Repurposing Drugs for the Treatment of COVID-19 and Its Cardiovascular Manifestations.

Circ Res

Channing Division of Network Medicine (R.-S.W., J.L.), Department of Medicine, Brigham and Women's Hospital, Harvard Medical School Boston, MA.

Published: May 2023

COVID-19 is an infectious disease caused by SARS-CoV-2 leading to the ongoing global pandemic. Infected patients developed a range of respiratory symptoms, including respiratory failure, as well as other extrapulmonary complications.

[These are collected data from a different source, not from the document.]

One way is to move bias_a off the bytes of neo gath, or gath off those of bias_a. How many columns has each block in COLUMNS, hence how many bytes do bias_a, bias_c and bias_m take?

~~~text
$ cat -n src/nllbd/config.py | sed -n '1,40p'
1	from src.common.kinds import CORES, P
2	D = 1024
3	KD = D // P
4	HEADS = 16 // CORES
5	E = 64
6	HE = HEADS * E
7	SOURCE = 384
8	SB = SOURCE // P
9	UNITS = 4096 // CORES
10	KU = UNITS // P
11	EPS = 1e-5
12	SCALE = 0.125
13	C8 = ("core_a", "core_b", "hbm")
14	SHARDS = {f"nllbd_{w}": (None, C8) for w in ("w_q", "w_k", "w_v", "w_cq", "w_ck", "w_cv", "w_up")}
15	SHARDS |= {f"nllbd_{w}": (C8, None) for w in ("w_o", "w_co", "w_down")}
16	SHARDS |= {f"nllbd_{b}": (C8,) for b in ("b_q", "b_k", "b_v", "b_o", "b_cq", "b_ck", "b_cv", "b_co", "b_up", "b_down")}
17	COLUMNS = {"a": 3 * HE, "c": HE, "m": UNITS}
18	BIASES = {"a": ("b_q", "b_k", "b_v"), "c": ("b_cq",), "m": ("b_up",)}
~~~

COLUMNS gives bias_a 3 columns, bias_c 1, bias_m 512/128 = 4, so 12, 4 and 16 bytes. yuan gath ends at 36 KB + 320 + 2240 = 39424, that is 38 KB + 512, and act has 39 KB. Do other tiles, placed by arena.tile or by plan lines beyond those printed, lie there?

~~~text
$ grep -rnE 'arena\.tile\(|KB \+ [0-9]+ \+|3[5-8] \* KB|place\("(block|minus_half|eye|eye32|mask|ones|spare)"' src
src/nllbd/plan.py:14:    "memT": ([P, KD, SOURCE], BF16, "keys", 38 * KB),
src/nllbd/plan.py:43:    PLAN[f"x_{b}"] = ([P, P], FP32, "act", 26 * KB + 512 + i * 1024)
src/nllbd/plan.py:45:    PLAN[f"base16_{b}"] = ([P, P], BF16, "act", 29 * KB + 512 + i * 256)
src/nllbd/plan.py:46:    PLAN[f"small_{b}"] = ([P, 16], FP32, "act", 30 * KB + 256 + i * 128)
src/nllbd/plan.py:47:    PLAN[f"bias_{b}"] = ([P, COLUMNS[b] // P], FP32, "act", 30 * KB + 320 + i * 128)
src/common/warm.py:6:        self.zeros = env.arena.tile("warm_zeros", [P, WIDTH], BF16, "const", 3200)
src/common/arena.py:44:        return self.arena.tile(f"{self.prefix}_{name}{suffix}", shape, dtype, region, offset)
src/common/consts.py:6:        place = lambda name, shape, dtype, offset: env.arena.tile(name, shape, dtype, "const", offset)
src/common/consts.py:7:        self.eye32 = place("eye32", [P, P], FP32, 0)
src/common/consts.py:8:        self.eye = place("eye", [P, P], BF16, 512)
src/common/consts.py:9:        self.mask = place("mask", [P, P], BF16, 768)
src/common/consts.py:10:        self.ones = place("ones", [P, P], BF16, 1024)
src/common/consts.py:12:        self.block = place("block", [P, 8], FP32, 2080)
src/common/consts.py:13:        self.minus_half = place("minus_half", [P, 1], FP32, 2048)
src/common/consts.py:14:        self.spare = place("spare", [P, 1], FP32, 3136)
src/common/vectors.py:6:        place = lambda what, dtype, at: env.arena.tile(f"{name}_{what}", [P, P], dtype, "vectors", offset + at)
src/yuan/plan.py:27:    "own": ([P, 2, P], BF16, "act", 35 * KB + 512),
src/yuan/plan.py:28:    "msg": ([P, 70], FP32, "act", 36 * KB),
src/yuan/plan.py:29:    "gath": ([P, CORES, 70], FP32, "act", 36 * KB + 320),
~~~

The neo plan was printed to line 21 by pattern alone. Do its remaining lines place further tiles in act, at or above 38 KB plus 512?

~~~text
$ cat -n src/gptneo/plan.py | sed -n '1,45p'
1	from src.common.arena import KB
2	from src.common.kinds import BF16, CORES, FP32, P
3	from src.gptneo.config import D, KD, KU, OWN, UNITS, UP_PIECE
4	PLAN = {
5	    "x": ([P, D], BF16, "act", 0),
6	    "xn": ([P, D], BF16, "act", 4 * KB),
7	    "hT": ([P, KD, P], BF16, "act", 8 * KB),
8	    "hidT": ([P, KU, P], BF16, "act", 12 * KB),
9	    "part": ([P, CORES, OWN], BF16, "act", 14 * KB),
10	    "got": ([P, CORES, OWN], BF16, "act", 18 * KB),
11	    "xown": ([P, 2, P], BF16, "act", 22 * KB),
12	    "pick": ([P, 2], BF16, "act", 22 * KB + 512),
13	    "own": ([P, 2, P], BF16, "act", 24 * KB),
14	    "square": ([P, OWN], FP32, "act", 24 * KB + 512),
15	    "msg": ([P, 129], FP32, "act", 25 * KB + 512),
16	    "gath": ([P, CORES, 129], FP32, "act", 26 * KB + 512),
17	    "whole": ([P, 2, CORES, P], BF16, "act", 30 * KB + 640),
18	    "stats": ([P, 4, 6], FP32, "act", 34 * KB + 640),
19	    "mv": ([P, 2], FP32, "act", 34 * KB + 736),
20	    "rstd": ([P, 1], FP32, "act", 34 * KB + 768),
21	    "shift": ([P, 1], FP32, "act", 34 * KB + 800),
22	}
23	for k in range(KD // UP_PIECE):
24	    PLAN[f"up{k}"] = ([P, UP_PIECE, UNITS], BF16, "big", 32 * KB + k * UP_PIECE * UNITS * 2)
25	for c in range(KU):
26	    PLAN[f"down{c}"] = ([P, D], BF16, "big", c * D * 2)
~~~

Multiple comorbidities, including hypertension, diabetes, cardiovascular diseases, and chronic kidney diseases, are associated with the severity and increased mortality of COVID-19. SARS-CoV-2 infection also causes a range of cardiovascular complications, including myocarditis, myocardial injury, heart failure, arrhythmias, acute coronary syndrome, and venous thromboembolism. Although a variety of methods have been developed and many clinical trials have been launched for drug repositioning for COVID-19, treatments that consider cardiovascular manifestations and cardiovascular disease comorbidities specifically are limited. In this review, we summarize recent advances in drug repositioning for COVID-19, including experimental drug repositioning, high-throughput drug screening, omics data-based, and network medicine-based computational drug repositioning, with particular attention on those drug treatments that consider cardiovascular manifestations of COVID-19. We discuss prospective opportunities and potential methods for repurposing drugs to treat cardiovascular complications of COVID-19.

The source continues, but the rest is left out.